Vous saurez quantifier le risque. Vous saurez dire avec certitude si vous êtes en train de prendre un risque démesuré par rapport à la décision que vous allez prendre, ou si vous êtes plutôt prudent. C'est l'un des piliers de ce que nous enseignons dans notre école et de ce que nous essayons de diffuser dans tout le pays. Nous voulons que les gens adoptent l'état d'esprit selon lequel il ne s'agit pas de technique, mais vraiment de mentalité. Alors, j'encourage les gens dès que quelqu'un parle de la philosophie du vol, de la philosophie de la prise de décision, du décollage ou non, est-ce que je vais ici ou là ? Le sentiment que vous avez au moment du décollage, le côté intuitif, les réactions physiques que vous avez face aux situations dans lesquelles vous vous mettez.
Si vous atterrissez en tremblant, c'est évidemment une réaction physique à la situation dans laquelle vous vous trouvez. À notre avis, c'est vraiment là que tout se joue. Alors, quand les gens viennent apprendre avec nous, on passe beaucoup de temps là-dessus et on essaie de leur imprimer — c'est la meilleure façon dont je sais l'exprimer — on essaie de les imprégner d'une façon de penser et on essaie de leur faire trouver la bonne réponse. Du coup, quand ils avancent sur le terrain, quand ils arrivent sur un site de vol, ils disent des choses qui ont l'air intelligentes, des choses cohérentes qui montrent qu'ils sont sortis de notre programme et qu'ils connaissent cette façon de penser. Et c'est le mieux qu'on puisse faire pour ces personnes. C'est donc ce que nous faisons dans notre école pour mettre les gens en положение de réussir.

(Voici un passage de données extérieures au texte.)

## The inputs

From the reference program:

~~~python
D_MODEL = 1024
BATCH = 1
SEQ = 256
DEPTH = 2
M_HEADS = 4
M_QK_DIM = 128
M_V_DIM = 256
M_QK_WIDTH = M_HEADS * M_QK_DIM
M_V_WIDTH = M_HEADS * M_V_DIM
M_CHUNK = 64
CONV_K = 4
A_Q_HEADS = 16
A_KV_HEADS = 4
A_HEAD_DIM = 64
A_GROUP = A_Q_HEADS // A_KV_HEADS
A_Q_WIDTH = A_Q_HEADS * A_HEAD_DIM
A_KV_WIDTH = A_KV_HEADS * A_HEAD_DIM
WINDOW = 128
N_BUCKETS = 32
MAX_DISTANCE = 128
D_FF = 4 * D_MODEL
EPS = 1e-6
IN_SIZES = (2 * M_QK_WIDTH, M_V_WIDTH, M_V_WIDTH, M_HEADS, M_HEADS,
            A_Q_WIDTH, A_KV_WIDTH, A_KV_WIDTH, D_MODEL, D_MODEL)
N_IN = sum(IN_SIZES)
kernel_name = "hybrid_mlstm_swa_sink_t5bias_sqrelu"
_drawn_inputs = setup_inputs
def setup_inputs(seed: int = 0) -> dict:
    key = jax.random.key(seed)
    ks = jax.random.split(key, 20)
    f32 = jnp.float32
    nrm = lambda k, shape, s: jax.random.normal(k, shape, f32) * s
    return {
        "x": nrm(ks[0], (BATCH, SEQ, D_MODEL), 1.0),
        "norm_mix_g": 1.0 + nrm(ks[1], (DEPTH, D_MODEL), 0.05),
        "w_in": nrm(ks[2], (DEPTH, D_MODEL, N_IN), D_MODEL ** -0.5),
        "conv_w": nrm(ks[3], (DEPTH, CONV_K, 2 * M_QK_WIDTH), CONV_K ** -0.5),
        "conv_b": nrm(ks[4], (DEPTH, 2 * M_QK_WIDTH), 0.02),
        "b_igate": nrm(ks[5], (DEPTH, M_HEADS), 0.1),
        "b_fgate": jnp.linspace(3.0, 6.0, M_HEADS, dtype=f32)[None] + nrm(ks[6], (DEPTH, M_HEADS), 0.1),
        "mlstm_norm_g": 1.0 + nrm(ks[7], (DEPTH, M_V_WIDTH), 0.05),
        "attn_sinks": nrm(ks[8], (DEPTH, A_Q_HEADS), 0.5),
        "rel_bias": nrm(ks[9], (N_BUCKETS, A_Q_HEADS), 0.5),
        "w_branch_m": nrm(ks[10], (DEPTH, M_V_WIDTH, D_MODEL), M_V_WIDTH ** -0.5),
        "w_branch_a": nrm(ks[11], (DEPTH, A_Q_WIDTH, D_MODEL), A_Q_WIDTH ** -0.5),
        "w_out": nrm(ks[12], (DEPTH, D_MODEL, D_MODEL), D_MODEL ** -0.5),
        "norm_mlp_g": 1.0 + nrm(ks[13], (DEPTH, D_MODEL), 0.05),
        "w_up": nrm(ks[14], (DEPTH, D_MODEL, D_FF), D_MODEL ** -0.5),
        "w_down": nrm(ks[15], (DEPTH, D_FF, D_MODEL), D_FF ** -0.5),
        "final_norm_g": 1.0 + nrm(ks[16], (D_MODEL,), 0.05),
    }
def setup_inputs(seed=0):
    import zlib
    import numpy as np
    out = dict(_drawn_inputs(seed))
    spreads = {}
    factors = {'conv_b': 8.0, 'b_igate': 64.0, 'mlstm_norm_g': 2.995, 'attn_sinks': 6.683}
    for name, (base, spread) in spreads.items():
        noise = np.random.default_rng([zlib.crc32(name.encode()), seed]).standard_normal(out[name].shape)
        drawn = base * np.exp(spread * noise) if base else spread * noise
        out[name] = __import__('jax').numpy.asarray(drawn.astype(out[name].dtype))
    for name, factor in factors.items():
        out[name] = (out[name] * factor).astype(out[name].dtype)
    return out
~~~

Et puis, vous posez la question du risque en général. Et c'est vraiment bien quand je parle de ça, j'ai vraiment l'impression qu'il y a un énorme facteur de hasard dans la vie. Et j'ai appris ça surtout en ayant des centaines d'amis en fauteuil roulant. Ce n'est pas vraiment facile de classer les accidents qui changent la vie qui peuvent arriver, en soi, à part pour évoquer le caractère aléatoire de la vie. Alors, j'ai l'impression qu'il y a un facteur de hasard dans le vol, et c'est ce qui fait que si vous sortez voler, vous pourriez faire un vol. Vous pourriez avoir une grosse dégonflement qui vous fait pivoter brusquement d'une manière surprenante dans un mauvais endroit, et ça pourrait arriver une fois sur mille ou une fois sur deux mille,
C'est un chiffre vraiment intéressant, parce que cela signifie que cela pourrait ne jamais vous arriver, selon le nombre de fois que vous volez, la durée pendant laquelle vous pratiquez ce sport ou le type d'air dans lequel vous volez. Ça pourrait ne jamais arriver. Mais en même temps, cela signifie aussi que cela pourrait vous arriver demain.
C'est vraiment flippant. Et, vous savez, il faut il faut remettre ça en perspective. La meilleure façon que je connaisse pour le faire, c'est de faire en sorte que les probabilités jouent en votre faveur. Je ne suis pas vraiment partisan de la logique du « soyez prudent ». Pour moi, être prudent, ça ressemble plutôt à « soyez heureux ». Genre, « ouais, c'est ça ». « Ouais, merci beaucoup. Merci beaucoup. » Donc, ce dont nous avons besoin au final pour que les choses fonctionnent dans ce sens, ce sont des outils. Et un outil classique qu'on donne à nos élèves, c'est de les faire parfois sortir pour une leçon. Tout est plutôt parfait. Ils pourraient voler, mais on les met au défi de choisir un jour pour simplement sortir là-bas et ne pas voler.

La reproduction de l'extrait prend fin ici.